А как просто все было, когда они с Мишкой ходили по дворам! Теперь-то его и в ворота не пускают, приходится ловчить и изворачиваться, чтобы эту птицу всю записать…

— Ушам своим не поверил, господин Раутенберг: говорят, у вас шестьдесят семь кур.

Хозяин потихоньку подталкивает мальчишку к кухне.

— Альвина, дай ему стакан молока, — говорит он громко. — Одиннадцать кур у меня — все остальное ложь и обман.

Они сидят за длинным кухонным столом. Липа как раз цветет. Об этом и разговор.

— Ах, как липа-то цветет в этом году! — замечает Генрих. — Но одиннадцать кур? Нет, этого не может быть. Пока я дошел до ворот, я уже двадцать семь насчитал.
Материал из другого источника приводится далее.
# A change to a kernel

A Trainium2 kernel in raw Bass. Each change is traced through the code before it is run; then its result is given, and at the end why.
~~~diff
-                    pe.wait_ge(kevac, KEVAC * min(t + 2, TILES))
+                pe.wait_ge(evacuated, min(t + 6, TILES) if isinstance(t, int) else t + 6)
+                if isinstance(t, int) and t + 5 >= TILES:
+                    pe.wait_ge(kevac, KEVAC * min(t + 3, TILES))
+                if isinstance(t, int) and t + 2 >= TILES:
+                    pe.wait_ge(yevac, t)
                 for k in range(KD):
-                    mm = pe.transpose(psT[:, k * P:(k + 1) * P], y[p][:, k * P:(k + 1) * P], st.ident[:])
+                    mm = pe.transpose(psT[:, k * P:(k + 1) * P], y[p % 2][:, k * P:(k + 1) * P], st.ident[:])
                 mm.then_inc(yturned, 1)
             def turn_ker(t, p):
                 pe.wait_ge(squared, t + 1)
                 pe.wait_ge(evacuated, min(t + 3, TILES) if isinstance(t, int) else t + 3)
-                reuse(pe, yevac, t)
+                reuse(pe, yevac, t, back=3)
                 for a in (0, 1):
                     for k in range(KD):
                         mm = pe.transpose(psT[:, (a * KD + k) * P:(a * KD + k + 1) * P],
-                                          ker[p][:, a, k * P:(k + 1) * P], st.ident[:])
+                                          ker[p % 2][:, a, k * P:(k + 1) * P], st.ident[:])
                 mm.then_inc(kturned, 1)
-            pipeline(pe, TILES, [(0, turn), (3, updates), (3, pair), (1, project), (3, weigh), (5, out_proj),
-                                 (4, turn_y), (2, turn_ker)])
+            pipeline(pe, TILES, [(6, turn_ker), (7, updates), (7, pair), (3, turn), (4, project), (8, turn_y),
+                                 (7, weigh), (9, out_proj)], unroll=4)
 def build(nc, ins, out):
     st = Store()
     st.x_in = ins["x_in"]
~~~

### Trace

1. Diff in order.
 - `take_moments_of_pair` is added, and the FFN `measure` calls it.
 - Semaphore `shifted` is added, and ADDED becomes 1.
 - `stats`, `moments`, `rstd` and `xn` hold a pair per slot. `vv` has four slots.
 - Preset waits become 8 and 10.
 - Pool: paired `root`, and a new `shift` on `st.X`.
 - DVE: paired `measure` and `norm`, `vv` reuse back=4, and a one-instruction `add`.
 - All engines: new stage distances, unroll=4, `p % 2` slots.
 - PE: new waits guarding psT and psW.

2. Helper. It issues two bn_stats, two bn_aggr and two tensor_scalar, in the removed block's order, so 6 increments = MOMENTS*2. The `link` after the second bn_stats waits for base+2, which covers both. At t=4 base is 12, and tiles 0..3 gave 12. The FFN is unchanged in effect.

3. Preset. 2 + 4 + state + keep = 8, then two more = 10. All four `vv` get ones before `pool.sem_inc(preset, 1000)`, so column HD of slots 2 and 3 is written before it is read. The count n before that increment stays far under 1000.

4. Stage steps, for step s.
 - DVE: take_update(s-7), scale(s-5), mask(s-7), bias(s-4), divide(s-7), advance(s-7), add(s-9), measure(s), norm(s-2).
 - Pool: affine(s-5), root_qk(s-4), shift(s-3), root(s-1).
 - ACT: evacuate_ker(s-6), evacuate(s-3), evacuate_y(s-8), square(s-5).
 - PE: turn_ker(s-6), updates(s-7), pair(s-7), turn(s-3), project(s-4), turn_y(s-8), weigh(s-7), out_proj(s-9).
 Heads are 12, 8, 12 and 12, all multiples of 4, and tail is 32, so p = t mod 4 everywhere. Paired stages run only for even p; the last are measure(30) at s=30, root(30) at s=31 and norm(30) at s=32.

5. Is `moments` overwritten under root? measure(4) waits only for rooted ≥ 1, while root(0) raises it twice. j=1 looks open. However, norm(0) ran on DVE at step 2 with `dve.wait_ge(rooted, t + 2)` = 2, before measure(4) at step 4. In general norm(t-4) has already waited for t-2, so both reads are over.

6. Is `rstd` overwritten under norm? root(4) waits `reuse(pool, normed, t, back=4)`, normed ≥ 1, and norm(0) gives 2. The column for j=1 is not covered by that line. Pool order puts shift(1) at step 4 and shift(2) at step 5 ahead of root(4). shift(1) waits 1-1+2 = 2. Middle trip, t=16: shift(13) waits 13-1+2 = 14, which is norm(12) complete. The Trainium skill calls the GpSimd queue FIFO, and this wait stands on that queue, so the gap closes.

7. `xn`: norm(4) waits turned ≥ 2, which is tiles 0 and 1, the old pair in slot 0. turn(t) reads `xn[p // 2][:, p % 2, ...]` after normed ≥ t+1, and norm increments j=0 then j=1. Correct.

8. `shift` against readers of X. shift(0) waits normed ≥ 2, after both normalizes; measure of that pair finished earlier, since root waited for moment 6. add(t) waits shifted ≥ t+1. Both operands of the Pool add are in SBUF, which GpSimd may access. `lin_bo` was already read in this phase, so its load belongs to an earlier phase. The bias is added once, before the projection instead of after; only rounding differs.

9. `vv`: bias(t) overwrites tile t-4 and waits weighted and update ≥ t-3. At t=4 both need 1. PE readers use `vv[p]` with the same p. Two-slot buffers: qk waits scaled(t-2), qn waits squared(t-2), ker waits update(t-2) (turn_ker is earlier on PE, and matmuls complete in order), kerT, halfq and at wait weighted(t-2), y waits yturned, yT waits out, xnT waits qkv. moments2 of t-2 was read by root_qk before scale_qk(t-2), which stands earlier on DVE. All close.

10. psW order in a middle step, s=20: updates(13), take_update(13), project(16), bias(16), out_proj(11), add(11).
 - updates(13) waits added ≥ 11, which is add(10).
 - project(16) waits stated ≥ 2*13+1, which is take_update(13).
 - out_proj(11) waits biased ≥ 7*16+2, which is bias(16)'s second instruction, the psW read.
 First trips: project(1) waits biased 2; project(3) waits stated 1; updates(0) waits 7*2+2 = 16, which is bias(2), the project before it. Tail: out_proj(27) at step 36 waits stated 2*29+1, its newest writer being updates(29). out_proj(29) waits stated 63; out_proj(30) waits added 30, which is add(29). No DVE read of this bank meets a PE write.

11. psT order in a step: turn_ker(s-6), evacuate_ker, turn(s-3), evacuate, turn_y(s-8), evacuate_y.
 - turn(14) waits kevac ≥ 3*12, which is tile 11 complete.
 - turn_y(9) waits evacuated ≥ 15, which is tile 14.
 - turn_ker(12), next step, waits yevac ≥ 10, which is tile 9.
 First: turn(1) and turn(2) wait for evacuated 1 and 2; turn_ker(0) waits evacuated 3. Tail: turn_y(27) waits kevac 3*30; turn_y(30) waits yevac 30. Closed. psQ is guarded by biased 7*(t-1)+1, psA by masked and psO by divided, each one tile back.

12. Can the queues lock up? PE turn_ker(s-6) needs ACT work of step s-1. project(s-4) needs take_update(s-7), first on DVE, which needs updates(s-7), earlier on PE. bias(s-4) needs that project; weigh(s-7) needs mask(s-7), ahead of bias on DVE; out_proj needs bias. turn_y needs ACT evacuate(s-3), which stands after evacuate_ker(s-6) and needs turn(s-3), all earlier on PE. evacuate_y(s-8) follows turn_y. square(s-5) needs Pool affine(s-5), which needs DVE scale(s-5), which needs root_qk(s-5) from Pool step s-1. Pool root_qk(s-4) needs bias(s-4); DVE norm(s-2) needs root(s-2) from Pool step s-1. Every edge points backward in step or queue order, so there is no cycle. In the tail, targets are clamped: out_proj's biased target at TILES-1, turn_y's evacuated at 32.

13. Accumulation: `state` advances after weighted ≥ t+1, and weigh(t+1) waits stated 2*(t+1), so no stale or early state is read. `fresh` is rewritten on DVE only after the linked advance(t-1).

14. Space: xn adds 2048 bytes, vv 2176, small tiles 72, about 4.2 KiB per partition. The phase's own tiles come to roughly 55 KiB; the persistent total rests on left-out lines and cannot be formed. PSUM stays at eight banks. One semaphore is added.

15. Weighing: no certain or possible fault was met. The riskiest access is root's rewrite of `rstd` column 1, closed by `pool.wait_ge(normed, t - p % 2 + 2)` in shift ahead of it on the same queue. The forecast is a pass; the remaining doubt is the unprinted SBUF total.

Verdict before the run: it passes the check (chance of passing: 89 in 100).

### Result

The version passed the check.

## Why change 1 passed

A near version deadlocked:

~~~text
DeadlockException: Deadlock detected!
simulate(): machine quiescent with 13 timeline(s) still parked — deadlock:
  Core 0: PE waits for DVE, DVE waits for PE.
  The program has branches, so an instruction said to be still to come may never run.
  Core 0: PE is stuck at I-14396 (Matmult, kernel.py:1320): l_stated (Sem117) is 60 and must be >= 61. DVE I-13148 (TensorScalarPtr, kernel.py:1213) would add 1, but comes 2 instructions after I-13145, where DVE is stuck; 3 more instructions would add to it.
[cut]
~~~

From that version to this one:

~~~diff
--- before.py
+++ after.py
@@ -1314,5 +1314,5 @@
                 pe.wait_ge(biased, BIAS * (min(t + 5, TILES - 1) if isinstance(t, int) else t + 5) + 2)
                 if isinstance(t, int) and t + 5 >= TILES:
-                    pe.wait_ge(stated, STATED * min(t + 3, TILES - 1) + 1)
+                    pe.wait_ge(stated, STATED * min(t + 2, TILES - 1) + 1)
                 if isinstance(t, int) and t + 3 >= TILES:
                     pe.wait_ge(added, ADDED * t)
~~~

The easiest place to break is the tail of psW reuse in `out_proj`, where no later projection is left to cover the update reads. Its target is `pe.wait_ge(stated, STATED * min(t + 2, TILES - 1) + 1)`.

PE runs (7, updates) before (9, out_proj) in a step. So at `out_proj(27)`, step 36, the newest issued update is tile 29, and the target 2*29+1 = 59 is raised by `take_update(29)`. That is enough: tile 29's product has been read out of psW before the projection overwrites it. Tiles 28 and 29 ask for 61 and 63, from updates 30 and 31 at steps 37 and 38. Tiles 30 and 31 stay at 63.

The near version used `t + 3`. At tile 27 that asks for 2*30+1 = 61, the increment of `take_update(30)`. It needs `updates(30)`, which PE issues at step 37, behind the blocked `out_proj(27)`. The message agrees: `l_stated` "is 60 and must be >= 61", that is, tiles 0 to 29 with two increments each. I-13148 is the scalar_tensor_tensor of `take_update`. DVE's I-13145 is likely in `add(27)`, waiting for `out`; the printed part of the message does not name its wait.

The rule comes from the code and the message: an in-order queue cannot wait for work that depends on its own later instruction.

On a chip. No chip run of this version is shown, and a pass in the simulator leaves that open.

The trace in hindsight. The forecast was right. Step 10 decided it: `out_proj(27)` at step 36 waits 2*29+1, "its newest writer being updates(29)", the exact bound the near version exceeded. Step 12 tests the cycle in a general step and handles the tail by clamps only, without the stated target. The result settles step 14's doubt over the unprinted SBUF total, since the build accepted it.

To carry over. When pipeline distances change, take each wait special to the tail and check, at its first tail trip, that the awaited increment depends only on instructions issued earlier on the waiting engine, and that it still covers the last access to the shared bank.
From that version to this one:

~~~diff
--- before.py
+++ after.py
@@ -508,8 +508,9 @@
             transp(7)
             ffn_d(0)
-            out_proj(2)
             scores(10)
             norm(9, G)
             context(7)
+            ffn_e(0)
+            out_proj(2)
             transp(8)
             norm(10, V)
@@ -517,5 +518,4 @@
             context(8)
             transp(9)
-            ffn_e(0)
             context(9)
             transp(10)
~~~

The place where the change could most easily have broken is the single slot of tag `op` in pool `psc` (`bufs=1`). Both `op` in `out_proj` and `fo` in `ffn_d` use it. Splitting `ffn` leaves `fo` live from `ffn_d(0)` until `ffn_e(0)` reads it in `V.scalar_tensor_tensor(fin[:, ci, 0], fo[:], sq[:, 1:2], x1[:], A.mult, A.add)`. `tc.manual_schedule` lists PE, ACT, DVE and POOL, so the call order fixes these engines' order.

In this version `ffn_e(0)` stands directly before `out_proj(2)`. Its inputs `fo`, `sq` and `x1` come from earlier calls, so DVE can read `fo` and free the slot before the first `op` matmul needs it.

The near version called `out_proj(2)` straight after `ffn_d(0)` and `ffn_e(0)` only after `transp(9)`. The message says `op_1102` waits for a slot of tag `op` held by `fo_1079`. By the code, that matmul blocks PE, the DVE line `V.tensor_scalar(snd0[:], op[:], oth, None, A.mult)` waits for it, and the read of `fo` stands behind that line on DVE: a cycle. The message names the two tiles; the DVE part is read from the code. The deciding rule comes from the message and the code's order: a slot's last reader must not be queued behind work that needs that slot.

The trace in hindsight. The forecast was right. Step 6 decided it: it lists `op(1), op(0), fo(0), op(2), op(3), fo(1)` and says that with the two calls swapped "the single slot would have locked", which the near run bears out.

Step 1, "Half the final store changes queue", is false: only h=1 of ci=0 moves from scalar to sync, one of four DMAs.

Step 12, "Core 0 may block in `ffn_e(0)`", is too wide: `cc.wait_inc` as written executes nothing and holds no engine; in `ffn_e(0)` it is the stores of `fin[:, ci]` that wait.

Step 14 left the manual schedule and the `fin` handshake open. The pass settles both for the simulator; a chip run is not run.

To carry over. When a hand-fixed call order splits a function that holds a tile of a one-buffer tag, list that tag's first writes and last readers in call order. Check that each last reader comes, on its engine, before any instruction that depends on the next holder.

— Ты ел сегодня что-нибудь?

— Сегодня? Нет еще.

— Альвина, он еще не ел ничего! — кричит хозяин. — Это соседские куры у нас по двору бегают. Каждый год прямо беда с ними!

Хозяйка строга и неприветлива. Волосы у нее закручены в тугой пучок на затылке. Однако все, что приказывает хозяин, она тут же делает. Вернувшись, она ставит на стол блюдо с бутербродами и стакан молока.

— Большое спасибо. Но у вас-то во дворе все леггорны, — говорит Генрих. — И в коровнике кудахчут еще не меньше семнадцати кур.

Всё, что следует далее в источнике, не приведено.